NobleMotion Dance Receives M-AAA Grant

NobleMotion Dance Receives M-AAA Grant

NobleMotion Dance announced that it is among a select group of regional artists and organizations to receive a Mid-America Arts Alliance Artistic Innovations grant. This award will support NobleMotion's newest production Catapult at The Hobby Center on August 25 & 26, 2017. NobleMotion Dance will also be involved in providing outreach programming through an outreach series called Structura: Dance Meets Design, for 9-17 years olds to engage with professional designers and choreographers in the construction of their own movement and structural designs in the Houston area.

Funding for NobleMotion M-AAA's grant is drawn from generous underwriting by the National Endowment for the Arts, the Texas Commission on the Arts, and foundations, corporations, and individuals throughout Arkansas, Kansas, Missouri, Nebraska, Oklahoma, and Texas.

Mid-America Arts Alliance, the nation's oldest regional arts organization, was founded in 1972 to foster cultural growth in heartland communities. Today, M-AAA primarily serves communities throughout Arkansas, Kansas, Missouri, Nebraska, Oklahoma, and Texas, and it develops and delivers arts and humanities programs for a national audience. Mid-America Arts Alliance programs attract more than one million people annually in more than 300 communities.

Todd Stein, M-AAA's Chief Executive Officer said, "NobleMotion Dance is to be commended for their commitment to serving their community with this distinctive event. Audiences in Houston will have the opportunity to see the exciting work of NobleMotion Dance, many for the first time. Mid-America Arts Alliance is proud to help support this work and NobleMotion."

More About Catapult
NobleMotion Dance is flying high in Catapult an evening of daring jungle gym choreography. NobleMotion has partnered with an industrial designer to create 5 custom built interactive sets, reimagined from everyday structures, that shape the space and offer new terrain challenges for the dancers. Deconstructed tunnels, flipping doors, and a 12-foot spinning/teetering stone mill are a few of the landscapes. Each structure will offer surfaces for projection mapping and will be engineered as a surreal dancer obstacle course, providing innovative ways to climb, swing, and vault. It's a physically exciting show; think dance meets parkour with a dash of cirque.

Stone Mill: Ziggurat, a world premiere in collaboration with Jared Doster and David J Deveau, is inspired by the structural feats of early civilizations. Dancers construct a 12-foot stone mill structure on stage and portray a societal hierarchy from laborers to deities. At times mythical, Ziggurat has an old-world feel and showcases the dancers' physicality and teamwork. Ziggurat will be the first dance made for a new mix of dancers as NobleMotion is welcoming several fresh faces to the company this season.

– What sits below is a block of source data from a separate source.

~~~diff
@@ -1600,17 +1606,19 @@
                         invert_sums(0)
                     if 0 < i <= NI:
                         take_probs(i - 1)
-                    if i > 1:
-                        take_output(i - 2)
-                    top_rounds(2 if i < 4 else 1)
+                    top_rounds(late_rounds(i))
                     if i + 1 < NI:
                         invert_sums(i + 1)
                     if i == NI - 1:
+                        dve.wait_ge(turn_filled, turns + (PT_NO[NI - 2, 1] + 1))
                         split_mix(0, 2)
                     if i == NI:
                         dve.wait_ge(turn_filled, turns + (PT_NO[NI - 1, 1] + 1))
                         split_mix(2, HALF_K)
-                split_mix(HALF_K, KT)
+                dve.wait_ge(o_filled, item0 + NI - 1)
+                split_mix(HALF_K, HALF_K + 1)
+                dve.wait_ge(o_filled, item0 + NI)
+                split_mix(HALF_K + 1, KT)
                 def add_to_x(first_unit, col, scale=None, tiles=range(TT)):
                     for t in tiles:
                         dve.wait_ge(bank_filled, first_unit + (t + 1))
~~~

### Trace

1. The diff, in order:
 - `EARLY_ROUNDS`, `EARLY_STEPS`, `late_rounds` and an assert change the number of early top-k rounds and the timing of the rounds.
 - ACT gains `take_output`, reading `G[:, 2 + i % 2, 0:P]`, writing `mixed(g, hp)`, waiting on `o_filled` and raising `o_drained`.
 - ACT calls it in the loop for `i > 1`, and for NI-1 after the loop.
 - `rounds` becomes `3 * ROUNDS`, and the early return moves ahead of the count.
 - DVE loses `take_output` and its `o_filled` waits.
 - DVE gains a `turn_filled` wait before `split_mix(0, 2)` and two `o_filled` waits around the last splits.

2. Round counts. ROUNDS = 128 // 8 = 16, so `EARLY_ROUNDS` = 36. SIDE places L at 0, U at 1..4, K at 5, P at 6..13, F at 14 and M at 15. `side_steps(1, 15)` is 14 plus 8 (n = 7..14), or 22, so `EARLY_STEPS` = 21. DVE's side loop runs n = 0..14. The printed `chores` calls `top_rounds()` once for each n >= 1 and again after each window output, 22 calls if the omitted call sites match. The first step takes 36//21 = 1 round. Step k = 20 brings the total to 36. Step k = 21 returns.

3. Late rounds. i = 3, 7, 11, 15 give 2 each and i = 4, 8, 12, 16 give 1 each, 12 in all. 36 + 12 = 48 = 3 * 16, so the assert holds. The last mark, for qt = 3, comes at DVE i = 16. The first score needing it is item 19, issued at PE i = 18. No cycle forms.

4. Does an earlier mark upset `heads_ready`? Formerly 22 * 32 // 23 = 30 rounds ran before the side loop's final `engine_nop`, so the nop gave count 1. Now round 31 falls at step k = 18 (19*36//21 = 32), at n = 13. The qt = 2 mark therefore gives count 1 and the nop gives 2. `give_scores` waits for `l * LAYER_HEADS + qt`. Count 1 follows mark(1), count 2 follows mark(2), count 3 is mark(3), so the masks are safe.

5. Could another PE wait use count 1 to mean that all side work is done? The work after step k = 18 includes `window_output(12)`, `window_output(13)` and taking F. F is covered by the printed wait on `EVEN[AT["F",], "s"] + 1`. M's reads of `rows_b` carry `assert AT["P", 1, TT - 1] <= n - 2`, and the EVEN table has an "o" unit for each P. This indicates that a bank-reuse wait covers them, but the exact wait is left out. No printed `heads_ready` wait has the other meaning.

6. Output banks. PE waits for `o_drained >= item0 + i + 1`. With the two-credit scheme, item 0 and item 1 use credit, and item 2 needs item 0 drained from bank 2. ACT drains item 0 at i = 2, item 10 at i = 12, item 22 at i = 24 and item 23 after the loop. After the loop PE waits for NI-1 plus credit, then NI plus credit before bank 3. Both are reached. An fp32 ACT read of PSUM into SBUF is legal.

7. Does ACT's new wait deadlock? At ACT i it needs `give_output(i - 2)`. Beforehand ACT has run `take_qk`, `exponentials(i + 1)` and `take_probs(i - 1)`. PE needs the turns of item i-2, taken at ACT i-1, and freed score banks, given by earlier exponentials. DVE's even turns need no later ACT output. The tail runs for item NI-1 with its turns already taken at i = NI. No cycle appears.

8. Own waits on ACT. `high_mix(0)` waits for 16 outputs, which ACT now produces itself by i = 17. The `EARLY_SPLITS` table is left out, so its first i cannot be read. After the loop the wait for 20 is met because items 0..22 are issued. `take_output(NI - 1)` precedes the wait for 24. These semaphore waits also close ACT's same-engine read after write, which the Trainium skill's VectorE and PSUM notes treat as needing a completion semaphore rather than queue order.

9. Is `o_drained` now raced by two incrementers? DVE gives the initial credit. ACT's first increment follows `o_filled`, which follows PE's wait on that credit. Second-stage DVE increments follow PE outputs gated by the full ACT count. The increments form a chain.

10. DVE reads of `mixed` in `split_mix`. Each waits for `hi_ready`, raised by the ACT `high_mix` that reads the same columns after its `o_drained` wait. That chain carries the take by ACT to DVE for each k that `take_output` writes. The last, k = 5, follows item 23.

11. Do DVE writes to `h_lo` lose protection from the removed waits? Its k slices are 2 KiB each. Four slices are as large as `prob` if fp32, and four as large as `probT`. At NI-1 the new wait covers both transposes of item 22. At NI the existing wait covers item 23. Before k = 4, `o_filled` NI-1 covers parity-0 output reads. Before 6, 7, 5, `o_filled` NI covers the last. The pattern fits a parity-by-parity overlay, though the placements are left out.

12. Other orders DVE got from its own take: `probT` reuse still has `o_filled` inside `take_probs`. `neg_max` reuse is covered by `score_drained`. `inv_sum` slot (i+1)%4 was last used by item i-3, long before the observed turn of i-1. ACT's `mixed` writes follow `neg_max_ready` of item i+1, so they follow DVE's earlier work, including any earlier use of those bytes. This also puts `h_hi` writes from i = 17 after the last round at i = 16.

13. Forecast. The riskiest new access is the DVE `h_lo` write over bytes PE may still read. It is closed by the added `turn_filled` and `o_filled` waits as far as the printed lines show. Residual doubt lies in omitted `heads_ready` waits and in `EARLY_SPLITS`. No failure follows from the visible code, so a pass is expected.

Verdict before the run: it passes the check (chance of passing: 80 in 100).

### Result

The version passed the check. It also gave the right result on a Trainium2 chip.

Doors: Portal reimagines how doorways can be used as dancers jump through memories to pivotal moments of life. Two doors transform into a table, a seesaw, and ramps as scenes of children playing, love teetering, and family conflict unfold. Some moments nostalgic and others surprising, portal comments on the universal nature of love and loss. Choreography and set concept by Andy Noble, industrial engineering by Jared Doster, projection design by Jonathan Kinsey, and light design by Bryan Ealey define the world.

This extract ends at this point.